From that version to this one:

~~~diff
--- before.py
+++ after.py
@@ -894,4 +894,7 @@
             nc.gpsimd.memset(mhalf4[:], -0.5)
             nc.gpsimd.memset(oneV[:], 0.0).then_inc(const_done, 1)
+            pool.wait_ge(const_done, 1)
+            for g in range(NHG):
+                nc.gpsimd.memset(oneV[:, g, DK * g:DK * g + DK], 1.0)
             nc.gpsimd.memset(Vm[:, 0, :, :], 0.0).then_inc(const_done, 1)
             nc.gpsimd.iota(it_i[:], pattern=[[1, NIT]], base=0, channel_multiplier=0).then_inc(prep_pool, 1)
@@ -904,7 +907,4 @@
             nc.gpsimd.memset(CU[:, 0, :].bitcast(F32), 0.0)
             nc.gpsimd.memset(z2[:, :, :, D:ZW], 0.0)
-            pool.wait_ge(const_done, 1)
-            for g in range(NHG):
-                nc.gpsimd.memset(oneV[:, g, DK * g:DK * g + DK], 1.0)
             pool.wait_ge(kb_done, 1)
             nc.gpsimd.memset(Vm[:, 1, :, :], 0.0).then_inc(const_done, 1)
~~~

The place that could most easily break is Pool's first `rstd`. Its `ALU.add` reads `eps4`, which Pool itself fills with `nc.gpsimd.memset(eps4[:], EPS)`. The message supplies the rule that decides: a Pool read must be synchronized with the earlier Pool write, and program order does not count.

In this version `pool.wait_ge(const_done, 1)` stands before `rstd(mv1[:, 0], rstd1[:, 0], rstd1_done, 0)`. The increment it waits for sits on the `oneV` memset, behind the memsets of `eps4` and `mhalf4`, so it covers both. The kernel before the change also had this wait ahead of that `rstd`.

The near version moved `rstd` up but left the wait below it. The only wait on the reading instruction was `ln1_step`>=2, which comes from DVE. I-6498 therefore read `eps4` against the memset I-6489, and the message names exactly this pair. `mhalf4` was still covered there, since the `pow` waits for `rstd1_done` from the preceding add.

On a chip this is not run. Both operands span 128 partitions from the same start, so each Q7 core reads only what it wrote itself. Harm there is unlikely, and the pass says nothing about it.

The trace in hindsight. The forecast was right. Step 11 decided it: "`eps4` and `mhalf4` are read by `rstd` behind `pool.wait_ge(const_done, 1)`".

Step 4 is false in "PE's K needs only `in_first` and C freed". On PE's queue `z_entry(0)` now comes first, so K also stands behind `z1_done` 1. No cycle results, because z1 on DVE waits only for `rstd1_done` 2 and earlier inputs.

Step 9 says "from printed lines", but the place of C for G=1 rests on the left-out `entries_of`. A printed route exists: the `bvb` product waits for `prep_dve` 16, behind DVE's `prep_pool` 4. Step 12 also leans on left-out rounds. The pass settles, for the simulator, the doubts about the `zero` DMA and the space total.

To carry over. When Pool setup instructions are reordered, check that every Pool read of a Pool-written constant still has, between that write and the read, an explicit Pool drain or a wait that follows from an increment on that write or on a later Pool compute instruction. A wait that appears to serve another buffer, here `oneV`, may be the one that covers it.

^^^^^^^^

**Work required**.
Wherever a line holds the word "this", copy that line out of the entries above.

**Answer box**.
From that version to this one:
In this version `pool.wait_ge(const_done, 1)` stands before `rstd(mv1[:, 0], rstd1[:, 0], rstd1_done, 0)`. The increment it waits for sits on the `oneV` memset, behind the memsets of `eps4` and `mhalf4`, so it covers both. The kernel before the change also had this wait ahead of that `rstd`.
The near version moved `rstd` up but left the wait below it. The only wait on the reading instruction was `ln1_step`>=2, which comes from DVE. I-6498 therefore read `eps4` against the memset I-6489, and the message names exactly this pair. `mhalf4` was still covered there, since the `pow` waits for `rstd1_done` from the preceding add.
On a chip this is not run. Both operands span 128 partitions from the same start, so each Q7 core reads only what it wrote itself. Harm there is unlikely, and the pass says nothing about it.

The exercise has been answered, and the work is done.